Reference dimensions from `adom-tsci-library/globals.ts`:

| Type | Hole ID | Hole OD | Bounding Box |
|------|---------|---------|--------------|
| MachinePinMediumShort | 1.1mm | 1.6mm | 2mm |
| MachinePinMediumStandard | 1.1mm | 1.6mm | 2mm |
| MachinePinLargeShort | 3.45mm | 5.2mm | 6mm |
| MachinePinLargeStandard | 3.45mm | 5.2mm | 6mm |
| MachineContactMedium | 0.78mm | 1.3mm | 2mm |
| MachineContactLarge | 2.62mm | 4.4mm | 6mm |

## 3D Board Viewer (GLB + Gallia Viewer Babylon.js)

**IMPORTANT:** The 3D board view MUST use the built-in Gallia Viewer Babylon.js 3D viewer (`gv_3d_display`), NOT a self-contained Three.js HTML file.

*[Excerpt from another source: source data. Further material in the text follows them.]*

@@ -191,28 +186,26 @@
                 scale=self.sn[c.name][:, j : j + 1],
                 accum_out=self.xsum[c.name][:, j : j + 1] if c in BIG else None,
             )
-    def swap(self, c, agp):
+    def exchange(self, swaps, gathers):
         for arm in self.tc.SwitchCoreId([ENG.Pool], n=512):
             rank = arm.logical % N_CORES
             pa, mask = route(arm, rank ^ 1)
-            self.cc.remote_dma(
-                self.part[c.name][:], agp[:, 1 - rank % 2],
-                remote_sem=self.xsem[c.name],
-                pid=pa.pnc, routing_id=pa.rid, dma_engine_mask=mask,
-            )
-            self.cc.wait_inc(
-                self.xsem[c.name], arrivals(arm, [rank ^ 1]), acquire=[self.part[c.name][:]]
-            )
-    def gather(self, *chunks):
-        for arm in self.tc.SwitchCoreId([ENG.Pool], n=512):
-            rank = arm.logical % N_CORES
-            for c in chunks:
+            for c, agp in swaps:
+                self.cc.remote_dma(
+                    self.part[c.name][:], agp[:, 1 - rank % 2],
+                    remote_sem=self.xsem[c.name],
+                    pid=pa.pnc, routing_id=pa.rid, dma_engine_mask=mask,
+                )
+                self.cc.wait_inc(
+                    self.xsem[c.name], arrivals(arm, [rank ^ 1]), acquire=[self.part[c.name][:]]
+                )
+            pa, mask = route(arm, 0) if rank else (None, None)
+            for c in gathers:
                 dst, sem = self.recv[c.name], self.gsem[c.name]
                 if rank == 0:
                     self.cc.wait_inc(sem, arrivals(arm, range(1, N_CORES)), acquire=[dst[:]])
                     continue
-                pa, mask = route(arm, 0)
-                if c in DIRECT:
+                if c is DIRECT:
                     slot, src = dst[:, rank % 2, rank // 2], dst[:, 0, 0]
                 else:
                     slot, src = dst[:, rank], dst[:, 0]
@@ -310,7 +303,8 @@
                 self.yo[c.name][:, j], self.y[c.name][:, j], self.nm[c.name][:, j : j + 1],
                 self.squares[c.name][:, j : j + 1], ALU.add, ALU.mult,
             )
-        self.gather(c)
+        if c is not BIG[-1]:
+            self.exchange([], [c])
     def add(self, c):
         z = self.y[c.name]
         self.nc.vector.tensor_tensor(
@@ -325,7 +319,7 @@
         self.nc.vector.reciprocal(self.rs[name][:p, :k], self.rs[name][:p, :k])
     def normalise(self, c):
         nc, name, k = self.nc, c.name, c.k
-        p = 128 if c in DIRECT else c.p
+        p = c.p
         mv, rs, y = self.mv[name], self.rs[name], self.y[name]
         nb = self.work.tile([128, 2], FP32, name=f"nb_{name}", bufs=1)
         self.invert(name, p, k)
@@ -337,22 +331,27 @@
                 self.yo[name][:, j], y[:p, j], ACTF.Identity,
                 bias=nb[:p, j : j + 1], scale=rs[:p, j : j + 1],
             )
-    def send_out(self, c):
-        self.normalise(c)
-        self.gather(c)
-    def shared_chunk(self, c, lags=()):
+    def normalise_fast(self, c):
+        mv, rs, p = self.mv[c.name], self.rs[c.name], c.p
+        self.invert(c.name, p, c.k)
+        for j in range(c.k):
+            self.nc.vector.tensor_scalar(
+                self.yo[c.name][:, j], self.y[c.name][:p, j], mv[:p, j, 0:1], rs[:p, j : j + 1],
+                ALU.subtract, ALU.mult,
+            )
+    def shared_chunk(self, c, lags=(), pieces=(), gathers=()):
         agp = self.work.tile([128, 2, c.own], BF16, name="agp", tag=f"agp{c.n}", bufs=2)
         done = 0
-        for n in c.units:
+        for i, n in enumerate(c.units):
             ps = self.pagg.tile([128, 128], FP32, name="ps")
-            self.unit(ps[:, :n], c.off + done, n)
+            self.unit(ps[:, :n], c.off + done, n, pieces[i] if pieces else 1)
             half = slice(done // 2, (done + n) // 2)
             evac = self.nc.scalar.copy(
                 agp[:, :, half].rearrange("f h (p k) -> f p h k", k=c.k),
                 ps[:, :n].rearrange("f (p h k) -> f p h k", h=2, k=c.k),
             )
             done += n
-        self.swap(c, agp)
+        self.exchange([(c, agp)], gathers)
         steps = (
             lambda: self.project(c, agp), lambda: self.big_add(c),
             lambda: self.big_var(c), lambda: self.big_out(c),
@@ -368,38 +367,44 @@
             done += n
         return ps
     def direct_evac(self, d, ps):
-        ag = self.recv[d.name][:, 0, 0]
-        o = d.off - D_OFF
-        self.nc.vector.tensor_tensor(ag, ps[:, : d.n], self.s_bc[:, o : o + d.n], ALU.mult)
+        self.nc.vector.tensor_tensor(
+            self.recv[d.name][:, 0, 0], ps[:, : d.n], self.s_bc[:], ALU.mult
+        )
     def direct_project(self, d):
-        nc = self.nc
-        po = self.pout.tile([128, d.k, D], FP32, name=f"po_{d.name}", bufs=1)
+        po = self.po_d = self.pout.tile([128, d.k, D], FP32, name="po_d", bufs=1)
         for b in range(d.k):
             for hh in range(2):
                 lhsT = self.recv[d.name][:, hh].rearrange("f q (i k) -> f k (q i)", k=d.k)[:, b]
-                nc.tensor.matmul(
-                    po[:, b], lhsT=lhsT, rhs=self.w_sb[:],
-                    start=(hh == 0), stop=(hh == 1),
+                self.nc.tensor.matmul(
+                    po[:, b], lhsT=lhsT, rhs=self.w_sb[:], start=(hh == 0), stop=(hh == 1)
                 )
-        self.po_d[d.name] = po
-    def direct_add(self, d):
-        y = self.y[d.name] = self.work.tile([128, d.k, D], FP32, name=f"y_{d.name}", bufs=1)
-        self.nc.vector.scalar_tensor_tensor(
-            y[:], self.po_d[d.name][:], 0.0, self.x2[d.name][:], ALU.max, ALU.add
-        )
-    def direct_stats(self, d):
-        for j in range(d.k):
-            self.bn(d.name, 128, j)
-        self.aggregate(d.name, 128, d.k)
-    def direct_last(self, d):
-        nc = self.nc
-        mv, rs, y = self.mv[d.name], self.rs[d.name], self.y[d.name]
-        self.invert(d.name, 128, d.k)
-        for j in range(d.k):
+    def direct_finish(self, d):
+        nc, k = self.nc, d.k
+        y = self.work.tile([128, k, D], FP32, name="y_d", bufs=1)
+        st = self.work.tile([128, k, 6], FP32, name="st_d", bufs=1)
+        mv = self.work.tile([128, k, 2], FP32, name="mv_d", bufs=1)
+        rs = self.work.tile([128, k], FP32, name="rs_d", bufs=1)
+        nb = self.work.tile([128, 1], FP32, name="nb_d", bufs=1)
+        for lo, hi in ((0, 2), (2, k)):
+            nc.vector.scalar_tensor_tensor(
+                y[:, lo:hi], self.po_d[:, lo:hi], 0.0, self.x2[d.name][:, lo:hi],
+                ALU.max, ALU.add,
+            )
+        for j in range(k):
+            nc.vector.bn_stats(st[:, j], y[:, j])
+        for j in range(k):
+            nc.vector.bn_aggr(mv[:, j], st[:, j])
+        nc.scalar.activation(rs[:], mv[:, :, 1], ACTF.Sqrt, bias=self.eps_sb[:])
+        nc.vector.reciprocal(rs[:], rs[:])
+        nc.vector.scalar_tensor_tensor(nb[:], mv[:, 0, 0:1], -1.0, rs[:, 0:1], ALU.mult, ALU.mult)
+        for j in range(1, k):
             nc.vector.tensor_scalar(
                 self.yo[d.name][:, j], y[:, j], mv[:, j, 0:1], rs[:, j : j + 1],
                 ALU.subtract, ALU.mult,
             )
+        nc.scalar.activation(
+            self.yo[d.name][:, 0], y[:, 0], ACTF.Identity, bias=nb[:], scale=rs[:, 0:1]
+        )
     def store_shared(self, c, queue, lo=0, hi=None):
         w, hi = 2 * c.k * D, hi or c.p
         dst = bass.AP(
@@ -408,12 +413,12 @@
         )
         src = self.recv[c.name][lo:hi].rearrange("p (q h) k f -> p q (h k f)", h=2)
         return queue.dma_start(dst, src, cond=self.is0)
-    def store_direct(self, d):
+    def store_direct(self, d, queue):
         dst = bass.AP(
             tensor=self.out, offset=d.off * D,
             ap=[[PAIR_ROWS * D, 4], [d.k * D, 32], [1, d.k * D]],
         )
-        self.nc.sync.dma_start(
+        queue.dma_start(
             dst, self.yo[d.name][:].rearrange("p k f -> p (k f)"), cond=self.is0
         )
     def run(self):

This ensures real STEP geometry for machine pins/contacts, proper PBR materials, and a consistent viewer experience.

### Pipeline: Python GLB Builder

Generate a composite GLB model using `trimesh` in Python, loading actual STEP models from `adom-tsci-library/lib/3D_Models/` for machine pins and contacts. Reference implementation: `/home/adom/Molecule_RP2350B_Core_USB_v1/build_3d_model.py`.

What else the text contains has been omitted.